When I speak on campuses, I sense a much more positive attitude towards Israel among serious students, future leaders, than I think many have projected. In other words, this is a winnable fight. We haven’t lost, and I think there has been too much dark pessimism.

To be a little self-serving, the success of my book, The Case for Israel, which was a campus best seller, was evidence of the fact that if efforts are made in the right direction, they can have a big impact. Now, I’m an old guy, writing from the perspective of a 70- year-old Jewish guy from Cambridge. If younger people—people who are closer in age to the students—would write books, they would have more of an impact. What we need is more multimedia approaches—websites, Facebook pages, Youtube, and other kinds of direct approaches.

We should not give up on college campuses because I think we have a tabula rasa, a blank slate, among many college students. This is often drowned out by the loud voices of the extreme anti-Israel left.

iF: What about the influence of radical professors in the field of Middle East Studies?

AD: This is a serious problem because we’ve seen it on so many campuses across the country. Middle East departments have become propaganda departments. Probably the worst in the country is Columbia University, which is a bankrupt department set up by Edward Said. Nobody takes it seriously as a neutral academic enterprise. It doesn’t serve educational purposes.

Fortunately, very few people take Middle East studies courses unless they are committed one way or the other. So it becomes a kind of propaganda, counter-propaganda vehicle.

The failure of Middle East Studies departments is not so much that they present an anti-Israel perspective (which they do), but that they have failed as academic departments. The answer is not to create pro-Israel departments, but to create real academic departments where scholarship trumps propaganda.

iF: Please describe your conflict with Norman Finkelstein.

AD: Norman Finkelstein is not an academic. He’s a man who publishes screeds, and in one case, an article calling for my assassination. He commissioned a cartoon showing me masturbating in ecstatic joy to dead Lebanese civilians during the Israeli-Lebanese conflict. That’s not scholarship.

Nobody takes Finkelstein seriously as an academic or scholar unless they have already been convinced. Very few people read his books. They just support his negative views towards Jews, towards Israel, towards Holocaust survivors, etcetera.

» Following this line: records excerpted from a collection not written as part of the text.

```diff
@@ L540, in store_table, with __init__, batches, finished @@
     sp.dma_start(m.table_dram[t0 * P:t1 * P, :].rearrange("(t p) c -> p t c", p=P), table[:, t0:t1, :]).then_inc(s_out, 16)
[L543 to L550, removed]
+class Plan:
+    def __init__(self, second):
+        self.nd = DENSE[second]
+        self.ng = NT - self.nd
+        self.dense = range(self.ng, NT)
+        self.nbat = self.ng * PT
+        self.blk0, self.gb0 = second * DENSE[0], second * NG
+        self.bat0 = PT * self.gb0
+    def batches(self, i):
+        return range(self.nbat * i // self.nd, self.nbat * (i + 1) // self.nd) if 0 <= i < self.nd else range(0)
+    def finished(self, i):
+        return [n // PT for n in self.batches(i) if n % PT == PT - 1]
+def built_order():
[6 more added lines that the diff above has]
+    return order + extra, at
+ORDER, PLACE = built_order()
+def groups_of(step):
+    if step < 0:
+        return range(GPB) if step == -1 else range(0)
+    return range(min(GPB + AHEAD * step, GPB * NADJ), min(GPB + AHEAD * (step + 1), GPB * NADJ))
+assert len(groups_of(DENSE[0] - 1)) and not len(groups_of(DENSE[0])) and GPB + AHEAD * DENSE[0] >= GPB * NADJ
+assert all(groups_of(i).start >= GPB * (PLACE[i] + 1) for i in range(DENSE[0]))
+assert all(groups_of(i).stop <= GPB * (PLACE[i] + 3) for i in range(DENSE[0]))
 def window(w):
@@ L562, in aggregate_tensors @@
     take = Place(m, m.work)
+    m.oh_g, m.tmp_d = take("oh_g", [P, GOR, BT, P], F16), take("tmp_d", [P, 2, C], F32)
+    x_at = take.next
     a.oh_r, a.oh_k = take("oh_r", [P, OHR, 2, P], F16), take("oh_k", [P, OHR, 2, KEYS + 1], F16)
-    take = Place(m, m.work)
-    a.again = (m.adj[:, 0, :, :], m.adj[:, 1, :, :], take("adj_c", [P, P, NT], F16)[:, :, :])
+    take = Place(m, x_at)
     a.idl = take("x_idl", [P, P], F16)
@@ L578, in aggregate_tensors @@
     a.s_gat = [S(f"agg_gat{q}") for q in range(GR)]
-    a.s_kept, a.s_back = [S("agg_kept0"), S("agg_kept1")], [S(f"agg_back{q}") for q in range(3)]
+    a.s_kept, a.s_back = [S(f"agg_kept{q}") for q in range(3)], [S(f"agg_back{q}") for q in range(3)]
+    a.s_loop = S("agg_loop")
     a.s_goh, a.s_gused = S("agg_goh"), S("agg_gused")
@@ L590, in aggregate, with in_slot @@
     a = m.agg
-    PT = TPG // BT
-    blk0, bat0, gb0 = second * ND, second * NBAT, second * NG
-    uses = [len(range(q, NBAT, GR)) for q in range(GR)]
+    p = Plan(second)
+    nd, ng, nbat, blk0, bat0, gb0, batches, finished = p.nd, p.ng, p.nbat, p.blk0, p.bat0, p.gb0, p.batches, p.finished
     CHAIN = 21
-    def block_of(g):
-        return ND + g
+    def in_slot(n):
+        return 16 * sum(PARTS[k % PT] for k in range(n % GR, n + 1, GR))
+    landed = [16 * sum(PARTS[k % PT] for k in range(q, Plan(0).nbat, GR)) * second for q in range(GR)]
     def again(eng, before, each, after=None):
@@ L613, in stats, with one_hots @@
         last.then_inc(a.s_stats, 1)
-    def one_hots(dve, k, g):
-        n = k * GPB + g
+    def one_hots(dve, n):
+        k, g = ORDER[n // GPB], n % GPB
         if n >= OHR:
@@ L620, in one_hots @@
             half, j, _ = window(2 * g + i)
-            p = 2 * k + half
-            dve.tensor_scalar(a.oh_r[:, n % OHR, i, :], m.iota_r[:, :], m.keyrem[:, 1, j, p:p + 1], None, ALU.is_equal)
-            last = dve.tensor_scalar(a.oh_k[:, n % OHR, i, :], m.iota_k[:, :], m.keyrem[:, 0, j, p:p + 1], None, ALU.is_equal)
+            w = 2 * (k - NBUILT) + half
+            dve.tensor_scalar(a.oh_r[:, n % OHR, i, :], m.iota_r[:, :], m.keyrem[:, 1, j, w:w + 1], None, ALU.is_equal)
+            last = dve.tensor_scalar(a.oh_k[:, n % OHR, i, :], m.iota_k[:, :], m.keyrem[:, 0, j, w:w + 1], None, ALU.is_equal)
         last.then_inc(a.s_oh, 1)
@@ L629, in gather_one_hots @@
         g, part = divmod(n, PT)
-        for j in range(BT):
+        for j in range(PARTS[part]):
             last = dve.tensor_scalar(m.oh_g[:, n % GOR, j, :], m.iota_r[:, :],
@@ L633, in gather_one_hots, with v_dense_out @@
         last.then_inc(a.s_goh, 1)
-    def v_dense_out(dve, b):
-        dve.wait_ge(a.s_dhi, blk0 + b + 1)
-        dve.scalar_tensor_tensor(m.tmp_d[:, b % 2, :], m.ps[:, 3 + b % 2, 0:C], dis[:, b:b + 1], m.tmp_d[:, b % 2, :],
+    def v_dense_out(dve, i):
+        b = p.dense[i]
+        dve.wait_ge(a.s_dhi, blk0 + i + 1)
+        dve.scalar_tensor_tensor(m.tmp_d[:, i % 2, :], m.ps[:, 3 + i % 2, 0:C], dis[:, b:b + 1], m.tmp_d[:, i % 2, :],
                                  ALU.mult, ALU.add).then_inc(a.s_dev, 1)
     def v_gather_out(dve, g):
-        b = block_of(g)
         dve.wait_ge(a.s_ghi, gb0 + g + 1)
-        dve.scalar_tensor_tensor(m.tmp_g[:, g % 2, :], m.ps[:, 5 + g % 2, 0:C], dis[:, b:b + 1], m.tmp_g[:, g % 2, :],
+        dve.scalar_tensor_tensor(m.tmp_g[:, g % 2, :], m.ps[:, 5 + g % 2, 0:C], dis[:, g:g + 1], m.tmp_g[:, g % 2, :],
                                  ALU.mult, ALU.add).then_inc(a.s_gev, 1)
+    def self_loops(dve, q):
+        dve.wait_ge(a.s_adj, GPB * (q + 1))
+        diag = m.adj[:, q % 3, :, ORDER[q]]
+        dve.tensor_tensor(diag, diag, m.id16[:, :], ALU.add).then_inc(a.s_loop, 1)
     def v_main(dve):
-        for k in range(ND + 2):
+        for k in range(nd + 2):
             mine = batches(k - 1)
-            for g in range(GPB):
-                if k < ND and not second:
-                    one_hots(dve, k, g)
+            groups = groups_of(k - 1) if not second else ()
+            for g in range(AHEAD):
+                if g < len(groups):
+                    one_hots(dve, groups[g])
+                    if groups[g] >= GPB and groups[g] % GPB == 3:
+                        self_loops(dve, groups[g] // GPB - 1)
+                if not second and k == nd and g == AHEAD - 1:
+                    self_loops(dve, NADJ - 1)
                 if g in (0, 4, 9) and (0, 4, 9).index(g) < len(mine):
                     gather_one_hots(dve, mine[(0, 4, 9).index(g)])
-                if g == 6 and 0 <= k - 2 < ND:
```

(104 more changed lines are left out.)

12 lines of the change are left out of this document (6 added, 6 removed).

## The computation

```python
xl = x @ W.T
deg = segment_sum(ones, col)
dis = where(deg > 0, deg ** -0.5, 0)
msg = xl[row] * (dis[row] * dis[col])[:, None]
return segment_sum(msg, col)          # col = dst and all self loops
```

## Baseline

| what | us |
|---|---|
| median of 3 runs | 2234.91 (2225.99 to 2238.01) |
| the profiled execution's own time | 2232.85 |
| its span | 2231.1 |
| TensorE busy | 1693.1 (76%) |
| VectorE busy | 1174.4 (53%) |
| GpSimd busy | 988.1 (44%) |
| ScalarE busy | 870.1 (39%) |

He was exposed for what he is, a pseudo-scholar and a propagandist that was denied tenure by DePaul University. He is now an itinerant lecturer being paid large sums of money by pro-Arab groups to come and speak on university campuses. He’s mostly seen as a clown. People come to see how far he is willing to go, what insults he is willing to level. He really has no impact. I don’t think he ever changed a single mind, and largely should be ignored.

iF: What are your thoughts about the Arab money pouring into American universities?

AD: Arab money has enormous impact. Take the Carter Center, which is bought, paid for, and owned by Arab money. The Carter Center never criticizes Saudi Arabia, and refuses to call what’s going on in Darfur “genocide.” It’s a disgrace that a fine school like Emory University would allow its name to be polluted by the Carter Center.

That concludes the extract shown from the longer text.